O mistério que ronda tudo

Qifrey parece um querido, mas confiamos desconfiando. | Reprodução/Crunchyroll
A parte técnica é, sem dúvidas, um dos destaques dos dois primeiros episódios de Witch Hat Atelier. Com direção geral de Ayumu Watanabe (Ace Attorney), produção de Hiroaki Kojima (Komi-san) e Kairi Unabara (Pokémon Evoluções) no desenho de personagens, o animê encanta com um visual geral que remete a um universo fantástico, mas sem abrir mão de um toque bucólico do interior. A casa de Coco, por exemplo, tem todo o ar de um conforto levemente deslocado, que reflete os sentimentos da garota até aquele momento. Já quando a magia entra em cena, inicialmente com a chegada de uma carruagem voadora, a trilha sonora e o movimento de cena mudam, refletindo que existe algo maior naquele universo.
Curiosamente, esse é um sentimento constante logo no começo da história. Desde o mistério envolvendo o bruxo que deu o “livro de magia” para Coco, até momentos curiosos envolvendo Qifrey, há um sentimento constante de que várias coisas estão escondidas naquele mundo, do qual vemos apenas uma parte.
Claro, esse é um dos plots da história, e um primeiro grande mistério já é revelado logo no começo. Mas, ainda assim, tudo parece continuar estranhamente conveniente. O próprio Qifrey é um exemplo disso. Apresentado como um mago prestativo e simpático, ele age de forma diferente quando não está na frente de Coco e, embora seja um professor conhecido e tenha outros alunos sob sua responsabilidade, ele indica estar envolvido em algo maior que se mantém em segredo. A mãe de Coco também parece querer contar um segredo para a filha, mas muda de ideia na última hora.
Esse ar constante de “existe uma grande conspiração” é intercalado com momentos leves, em que Coco está descobrindo o universo ao redor e tornando-se, de fato, uma aluna de magia.
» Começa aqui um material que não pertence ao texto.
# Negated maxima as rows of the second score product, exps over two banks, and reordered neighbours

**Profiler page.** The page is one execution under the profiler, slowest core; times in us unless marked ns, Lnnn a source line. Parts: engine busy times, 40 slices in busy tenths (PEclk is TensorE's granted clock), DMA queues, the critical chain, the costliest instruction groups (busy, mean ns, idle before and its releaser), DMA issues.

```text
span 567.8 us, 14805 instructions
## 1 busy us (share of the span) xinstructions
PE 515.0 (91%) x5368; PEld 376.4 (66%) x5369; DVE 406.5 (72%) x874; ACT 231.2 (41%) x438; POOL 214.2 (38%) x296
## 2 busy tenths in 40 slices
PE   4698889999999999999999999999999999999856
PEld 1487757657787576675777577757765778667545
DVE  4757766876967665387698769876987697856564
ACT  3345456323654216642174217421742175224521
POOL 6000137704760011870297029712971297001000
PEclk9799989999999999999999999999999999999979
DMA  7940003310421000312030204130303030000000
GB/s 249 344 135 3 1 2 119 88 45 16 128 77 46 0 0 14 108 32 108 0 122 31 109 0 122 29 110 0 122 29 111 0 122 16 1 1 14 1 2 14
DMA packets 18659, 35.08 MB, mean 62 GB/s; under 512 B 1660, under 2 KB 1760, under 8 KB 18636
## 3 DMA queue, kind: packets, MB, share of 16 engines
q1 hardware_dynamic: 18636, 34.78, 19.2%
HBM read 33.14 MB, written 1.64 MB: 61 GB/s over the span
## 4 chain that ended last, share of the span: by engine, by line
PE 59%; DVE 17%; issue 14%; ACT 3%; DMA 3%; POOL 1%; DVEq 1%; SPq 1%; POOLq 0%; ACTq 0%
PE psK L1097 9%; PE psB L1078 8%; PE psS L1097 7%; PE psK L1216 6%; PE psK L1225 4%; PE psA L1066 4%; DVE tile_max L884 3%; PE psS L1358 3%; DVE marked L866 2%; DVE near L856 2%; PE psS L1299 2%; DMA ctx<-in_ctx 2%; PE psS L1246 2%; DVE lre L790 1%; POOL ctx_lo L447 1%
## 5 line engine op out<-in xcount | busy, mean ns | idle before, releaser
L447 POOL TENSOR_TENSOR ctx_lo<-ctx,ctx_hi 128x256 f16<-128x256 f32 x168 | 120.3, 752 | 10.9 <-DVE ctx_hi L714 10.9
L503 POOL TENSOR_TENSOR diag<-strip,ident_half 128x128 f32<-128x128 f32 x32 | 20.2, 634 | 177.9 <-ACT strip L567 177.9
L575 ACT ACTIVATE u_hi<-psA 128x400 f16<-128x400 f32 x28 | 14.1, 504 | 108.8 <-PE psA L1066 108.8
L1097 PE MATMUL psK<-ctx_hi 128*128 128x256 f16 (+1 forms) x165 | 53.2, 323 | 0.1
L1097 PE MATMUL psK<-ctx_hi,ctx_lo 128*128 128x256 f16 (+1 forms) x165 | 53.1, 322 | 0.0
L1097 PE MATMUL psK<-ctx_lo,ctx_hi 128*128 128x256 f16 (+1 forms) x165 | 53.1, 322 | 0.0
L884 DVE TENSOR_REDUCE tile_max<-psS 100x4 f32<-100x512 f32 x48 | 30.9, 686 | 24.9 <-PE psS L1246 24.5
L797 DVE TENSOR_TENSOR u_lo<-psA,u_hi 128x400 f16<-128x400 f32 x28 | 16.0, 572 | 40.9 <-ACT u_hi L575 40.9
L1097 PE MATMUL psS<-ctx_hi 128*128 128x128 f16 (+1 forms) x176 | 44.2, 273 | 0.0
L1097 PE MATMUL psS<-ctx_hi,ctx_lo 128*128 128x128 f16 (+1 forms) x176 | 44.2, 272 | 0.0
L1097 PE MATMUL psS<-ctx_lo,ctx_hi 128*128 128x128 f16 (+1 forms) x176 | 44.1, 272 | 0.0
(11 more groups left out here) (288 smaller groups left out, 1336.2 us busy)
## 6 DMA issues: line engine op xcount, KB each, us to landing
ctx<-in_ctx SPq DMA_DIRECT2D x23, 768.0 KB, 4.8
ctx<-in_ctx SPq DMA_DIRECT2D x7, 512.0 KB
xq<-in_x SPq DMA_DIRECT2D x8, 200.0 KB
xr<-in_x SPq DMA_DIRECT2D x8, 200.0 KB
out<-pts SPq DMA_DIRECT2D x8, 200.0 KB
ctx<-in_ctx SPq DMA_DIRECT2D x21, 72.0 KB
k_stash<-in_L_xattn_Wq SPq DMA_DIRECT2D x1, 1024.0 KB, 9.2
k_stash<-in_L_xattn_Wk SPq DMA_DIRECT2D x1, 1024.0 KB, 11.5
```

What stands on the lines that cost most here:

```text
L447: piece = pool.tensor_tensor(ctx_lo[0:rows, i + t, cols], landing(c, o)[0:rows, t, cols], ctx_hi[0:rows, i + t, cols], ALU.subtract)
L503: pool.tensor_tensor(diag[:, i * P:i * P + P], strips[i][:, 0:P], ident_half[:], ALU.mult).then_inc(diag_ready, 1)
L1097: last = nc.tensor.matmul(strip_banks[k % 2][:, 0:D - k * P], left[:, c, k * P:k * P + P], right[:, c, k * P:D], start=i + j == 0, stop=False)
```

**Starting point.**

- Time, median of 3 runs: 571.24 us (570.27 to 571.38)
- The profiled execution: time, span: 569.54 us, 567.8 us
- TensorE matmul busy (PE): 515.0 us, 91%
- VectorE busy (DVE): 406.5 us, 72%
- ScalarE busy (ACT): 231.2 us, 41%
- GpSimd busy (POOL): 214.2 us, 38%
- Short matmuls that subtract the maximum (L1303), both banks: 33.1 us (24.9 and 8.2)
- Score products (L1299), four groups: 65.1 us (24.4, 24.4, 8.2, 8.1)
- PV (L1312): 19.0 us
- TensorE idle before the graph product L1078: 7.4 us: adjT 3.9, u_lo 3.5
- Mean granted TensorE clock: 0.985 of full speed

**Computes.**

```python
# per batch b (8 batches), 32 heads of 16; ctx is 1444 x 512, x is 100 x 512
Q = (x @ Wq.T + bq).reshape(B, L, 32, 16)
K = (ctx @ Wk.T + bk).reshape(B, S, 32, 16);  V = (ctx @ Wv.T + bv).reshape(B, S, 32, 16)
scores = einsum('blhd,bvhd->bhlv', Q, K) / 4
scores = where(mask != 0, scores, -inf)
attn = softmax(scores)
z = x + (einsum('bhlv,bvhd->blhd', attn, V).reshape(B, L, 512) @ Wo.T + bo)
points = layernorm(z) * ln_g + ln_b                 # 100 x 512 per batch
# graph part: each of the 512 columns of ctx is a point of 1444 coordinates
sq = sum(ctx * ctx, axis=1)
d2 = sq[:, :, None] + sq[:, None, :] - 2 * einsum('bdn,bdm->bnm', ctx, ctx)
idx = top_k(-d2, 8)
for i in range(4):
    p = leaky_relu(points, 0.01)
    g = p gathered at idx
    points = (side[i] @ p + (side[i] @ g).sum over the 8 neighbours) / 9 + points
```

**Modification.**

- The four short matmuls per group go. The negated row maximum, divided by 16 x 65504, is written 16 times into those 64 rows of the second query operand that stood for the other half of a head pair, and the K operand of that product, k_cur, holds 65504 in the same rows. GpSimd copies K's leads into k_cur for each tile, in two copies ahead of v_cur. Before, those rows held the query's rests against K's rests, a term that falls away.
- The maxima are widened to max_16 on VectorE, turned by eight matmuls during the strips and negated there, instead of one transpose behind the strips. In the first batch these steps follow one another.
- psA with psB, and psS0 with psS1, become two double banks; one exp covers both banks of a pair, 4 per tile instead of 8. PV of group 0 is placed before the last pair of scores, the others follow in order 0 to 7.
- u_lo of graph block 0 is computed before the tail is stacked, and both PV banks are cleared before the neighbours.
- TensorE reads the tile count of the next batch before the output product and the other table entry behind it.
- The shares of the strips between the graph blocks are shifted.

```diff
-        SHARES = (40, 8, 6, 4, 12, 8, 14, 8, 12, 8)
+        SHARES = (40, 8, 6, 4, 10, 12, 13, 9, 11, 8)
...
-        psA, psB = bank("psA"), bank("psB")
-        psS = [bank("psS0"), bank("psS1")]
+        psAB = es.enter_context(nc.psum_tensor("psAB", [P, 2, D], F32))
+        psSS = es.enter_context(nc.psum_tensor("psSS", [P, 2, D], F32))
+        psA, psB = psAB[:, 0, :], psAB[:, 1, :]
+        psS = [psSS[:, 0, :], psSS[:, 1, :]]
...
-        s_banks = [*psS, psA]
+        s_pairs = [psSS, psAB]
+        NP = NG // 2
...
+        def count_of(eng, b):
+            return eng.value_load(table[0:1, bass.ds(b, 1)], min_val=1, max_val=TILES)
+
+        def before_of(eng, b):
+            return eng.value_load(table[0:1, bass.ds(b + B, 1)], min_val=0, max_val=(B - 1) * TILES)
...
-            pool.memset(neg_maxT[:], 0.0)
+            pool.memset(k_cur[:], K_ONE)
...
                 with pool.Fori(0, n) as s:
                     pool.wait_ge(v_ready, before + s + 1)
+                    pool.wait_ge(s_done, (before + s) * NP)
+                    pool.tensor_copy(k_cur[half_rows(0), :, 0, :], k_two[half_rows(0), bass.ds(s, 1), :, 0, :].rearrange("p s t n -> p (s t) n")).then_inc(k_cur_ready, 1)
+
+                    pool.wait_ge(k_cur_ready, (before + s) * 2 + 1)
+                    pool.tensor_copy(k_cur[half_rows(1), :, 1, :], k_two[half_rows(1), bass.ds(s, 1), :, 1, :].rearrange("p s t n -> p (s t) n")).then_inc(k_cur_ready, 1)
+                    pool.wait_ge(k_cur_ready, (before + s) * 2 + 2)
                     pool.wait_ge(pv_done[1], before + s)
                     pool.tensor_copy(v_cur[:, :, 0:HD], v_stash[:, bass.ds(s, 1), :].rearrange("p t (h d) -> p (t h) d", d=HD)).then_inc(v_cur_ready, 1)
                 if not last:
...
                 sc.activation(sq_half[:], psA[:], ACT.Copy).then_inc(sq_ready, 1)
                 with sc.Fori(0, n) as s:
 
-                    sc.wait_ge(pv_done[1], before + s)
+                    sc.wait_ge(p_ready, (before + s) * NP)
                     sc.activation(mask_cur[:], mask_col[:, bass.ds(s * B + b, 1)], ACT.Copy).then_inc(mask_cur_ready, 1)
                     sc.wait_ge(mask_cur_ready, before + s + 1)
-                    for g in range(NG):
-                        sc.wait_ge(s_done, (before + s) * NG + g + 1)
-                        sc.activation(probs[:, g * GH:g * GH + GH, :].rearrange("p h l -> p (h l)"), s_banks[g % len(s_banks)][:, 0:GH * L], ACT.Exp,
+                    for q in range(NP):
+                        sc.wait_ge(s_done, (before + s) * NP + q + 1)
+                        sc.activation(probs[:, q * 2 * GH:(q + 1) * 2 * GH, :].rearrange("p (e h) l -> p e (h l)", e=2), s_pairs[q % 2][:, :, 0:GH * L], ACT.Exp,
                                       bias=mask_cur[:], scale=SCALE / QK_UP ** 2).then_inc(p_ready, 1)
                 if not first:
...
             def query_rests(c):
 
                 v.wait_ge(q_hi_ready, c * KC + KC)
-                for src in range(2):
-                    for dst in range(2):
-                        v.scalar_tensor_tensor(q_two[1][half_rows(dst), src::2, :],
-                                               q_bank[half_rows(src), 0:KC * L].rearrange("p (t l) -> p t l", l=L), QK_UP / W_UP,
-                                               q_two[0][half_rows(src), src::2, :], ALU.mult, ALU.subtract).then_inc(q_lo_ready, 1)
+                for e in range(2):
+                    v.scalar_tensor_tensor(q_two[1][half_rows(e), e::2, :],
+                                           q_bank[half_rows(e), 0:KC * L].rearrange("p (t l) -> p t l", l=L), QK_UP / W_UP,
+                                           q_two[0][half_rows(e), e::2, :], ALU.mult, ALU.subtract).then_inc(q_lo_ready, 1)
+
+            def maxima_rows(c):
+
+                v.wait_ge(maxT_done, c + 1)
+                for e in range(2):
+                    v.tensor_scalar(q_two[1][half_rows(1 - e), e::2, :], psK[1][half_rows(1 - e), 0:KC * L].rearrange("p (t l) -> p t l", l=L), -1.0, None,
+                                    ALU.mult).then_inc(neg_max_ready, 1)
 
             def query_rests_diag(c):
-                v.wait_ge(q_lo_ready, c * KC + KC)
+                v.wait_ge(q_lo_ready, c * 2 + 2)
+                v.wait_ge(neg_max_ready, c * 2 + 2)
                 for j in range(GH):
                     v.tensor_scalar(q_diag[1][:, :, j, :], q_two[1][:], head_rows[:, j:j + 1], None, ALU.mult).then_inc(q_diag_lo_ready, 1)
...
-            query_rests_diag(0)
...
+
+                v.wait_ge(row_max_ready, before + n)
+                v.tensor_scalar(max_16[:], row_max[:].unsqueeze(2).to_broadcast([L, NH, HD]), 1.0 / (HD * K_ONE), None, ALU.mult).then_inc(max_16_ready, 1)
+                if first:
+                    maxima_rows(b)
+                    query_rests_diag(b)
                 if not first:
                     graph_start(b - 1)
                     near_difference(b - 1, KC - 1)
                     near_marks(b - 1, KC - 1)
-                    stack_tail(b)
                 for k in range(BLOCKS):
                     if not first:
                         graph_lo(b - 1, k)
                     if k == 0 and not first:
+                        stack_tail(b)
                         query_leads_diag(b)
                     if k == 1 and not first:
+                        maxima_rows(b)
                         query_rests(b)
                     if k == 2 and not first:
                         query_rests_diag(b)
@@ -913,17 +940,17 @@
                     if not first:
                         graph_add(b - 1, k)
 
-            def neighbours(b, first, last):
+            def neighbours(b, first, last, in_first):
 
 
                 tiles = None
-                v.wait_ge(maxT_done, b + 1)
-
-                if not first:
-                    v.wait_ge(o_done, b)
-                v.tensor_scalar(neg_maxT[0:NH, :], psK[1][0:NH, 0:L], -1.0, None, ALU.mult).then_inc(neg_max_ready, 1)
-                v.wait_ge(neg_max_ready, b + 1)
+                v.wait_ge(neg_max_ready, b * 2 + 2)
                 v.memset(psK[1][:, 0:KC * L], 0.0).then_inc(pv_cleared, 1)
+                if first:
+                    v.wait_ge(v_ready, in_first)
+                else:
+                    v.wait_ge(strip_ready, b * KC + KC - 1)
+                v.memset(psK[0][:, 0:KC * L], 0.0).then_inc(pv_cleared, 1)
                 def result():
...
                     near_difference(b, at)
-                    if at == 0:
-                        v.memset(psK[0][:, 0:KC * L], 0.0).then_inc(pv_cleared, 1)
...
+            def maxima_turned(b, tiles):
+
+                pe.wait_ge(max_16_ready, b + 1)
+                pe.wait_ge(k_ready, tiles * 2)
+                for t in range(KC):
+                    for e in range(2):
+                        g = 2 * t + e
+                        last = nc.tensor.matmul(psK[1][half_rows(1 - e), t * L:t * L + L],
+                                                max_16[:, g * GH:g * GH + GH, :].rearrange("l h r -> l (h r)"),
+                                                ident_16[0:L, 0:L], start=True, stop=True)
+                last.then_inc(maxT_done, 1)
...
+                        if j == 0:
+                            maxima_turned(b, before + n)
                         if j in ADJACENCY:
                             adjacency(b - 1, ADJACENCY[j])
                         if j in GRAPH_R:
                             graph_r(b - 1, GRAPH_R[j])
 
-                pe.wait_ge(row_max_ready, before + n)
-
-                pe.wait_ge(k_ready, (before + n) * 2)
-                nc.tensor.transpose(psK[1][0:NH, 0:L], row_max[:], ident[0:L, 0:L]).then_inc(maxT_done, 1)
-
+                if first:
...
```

Como uma “não-sabe”, ou seja, alguém que não nasceu com o dom de fazer feitiços, ela fica perdida quando chega à escola organizada por Qifrey, e essa parte da história tem momentos engraçados e suaves, inclusive com as colegas de aula.
Como em muitas obras, Coco assume o papel de olhos do público, desbravando, entendendo, errando e caminhando por essa realidade nova e desconhecida, com a qual ela tanto sonhou, mas que parece ter camadas totalmente inesperadas.
E assim seguimos junto com ela, em uma jornada que promete ser encantadora e impactante na mesma medida. Se continuar equilibrando uma narrativa instigante com a qualidade visual mostrada nos dois primeiros episódios, o animê tem tudo para ser um dos destaques da temporada e, por que não, do ano de 2026.
Witch Hat Atelier estreia em 6 de abril na Crunchyroll, com dois episódios.